El combate del Uvero

Allí la insurrección se cubrió de gloria

Por el Comandante RaúL CASTRO (*)

En mi opinión y en ello coincido con todos los camaradas que tomaron parte en esa acción, el combate del Uvero fue el primero importante que tuvimos y tal vez decisivo en aquella contienda en que solamente habíamos podido hacer ataques en pequeña escala, por sorpresa y sin enfrascarnos en un verdadero intercambio de tiros con el enemigo.

Atacamos una guarnición grande, y para mí, en realidad, el combate duró casi cinco horas desde las cinco de la mañana hasta las diez, contando inclusive las precauciones que se tomaron para la retirada, después de recoger los muertos y preparar los heridos para su traslado.

Almeida fue el alma del combate y el Che Guevara comenzó a destacarse allí como un guerrero impetuoso.

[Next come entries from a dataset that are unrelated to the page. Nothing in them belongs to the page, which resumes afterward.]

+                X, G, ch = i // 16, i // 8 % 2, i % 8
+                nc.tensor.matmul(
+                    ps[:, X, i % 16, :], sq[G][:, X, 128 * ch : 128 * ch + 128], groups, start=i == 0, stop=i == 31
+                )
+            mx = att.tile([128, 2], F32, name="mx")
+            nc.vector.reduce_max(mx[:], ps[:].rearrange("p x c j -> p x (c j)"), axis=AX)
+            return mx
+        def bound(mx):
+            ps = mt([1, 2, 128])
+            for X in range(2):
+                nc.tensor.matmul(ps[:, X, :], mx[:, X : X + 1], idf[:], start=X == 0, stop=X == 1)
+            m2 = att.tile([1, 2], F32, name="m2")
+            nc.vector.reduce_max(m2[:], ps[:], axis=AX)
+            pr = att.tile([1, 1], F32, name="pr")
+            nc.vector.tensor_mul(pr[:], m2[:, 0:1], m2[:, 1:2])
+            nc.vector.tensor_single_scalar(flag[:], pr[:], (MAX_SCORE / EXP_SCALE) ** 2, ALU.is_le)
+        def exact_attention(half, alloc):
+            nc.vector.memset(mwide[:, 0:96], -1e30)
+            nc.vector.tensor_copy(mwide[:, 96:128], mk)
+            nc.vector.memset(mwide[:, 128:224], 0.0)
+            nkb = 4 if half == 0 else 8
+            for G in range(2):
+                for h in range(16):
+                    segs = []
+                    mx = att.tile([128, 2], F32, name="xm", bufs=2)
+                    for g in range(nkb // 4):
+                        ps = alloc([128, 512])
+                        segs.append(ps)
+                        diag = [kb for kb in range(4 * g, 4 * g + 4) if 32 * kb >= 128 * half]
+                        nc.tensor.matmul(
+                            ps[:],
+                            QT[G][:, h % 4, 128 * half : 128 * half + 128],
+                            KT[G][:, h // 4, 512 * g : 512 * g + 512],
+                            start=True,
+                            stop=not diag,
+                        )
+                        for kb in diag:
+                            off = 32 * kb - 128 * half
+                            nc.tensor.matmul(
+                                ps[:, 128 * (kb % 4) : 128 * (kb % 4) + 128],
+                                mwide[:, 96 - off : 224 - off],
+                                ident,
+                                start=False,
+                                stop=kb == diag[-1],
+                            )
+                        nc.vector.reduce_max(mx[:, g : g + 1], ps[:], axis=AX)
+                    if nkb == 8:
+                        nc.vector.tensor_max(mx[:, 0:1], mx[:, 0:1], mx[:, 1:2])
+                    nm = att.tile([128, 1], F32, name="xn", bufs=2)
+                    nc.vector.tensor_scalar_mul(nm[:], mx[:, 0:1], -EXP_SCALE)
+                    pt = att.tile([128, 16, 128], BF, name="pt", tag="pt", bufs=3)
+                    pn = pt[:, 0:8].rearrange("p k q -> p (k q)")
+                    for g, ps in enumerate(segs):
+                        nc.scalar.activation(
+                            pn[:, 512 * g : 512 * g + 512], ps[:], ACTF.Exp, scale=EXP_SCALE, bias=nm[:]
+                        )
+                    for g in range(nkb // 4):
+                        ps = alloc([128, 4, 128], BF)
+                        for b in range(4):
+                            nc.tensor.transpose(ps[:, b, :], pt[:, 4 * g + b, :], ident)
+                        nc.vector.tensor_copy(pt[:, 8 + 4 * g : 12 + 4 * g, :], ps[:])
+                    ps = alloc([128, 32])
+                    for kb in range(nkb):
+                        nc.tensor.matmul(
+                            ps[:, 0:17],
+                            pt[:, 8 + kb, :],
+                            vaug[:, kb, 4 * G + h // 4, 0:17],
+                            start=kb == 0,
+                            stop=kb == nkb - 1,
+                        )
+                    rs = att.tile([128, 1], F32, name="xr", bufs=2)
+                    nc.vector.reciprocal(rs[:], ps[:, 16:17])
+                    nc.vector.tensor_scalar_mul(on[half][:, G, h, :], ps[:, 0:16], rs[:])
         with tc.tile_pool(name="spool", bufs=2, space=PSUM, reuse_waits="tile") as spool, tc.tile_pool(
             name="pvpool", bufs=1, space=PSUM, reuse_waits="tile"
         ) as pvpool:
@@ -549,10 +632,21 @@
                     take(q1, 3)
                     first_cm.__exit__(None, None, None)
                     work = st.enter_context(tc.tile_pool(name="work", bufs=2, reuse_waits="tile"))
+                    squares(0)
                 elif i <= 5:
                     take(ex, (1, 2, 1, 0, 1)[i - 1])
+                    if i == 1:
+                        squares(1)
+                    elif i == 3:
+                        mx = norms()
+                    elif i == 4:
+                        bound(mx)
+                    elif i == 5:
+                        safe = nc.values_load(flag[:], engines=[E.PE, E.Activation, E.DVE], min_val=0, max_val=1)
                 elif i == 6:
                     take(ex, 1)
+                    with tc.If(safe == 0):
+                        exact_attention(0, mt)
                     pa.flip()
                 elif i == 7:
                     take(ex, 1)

Vi el combate bastante difícil al final e incluso le dije a Fidel que íbamos a tener que retirarnos. Tiroteamos continuamente la planta eléctrica del cuartel para evitar que pudieran comunicarle a la aviación o pedir refuerzos.

Capturamos en esa ocasión armas que nos permitieron dotar a casi dos columnas, aunque no estaban muy bien armadas. Hicimos una retirada a través de la Sierra Maestra que fue famosa, casi legendaria, bordeando las faldas.

Sufrimos un hambre terrible, pues no hallábamos qué comer en ningún caserío o bohío solitario, ya que la dictadura había iniciado el desalojo de la Sierra con el propósito de bombardearla.

Recuerdo que me comí una panza de res que olía mal, y me supo a gloria.

El encuentro del Uvero nos dio categoría de tropa experimentada. Tuvo cierta resonancia, pues se comprobó el calibre de aquellos combatientes que estaban decididos a todo.

Teníamos gente dentro del campamento del Ejército en el Uvero que nos suministraba información, pero algunos detalles no se ajustaron a lo exacto y esos fueron los fallos que sufrimos en el ataque. Además, el enemigo estaba verdaderamente fortificado. Recuerdo que las barricadas las habían formado con polines de línea que eran muy difícil de perforar por la escasa potencia de fuego con que contábamos. Sin embargo, la valentía de Almeida permitió convertir aquel ataque problemático en una resonante victoria, a pesar de que llevábamos algún tiempo sin pelear.

Para medir la importancia de la acción del Uvero, bástenos decir que Fidel utilizó allí a todos los miembros de sus fuerzas. Todo el mundo peleó. Celia Sánchez se convirtió en soldado de línea y disparó su arma incansablemente.

Allí la insurrección se cubrió de gloria.

(*) Publicado en el periódico Hoy el 28 de mayo de 1965.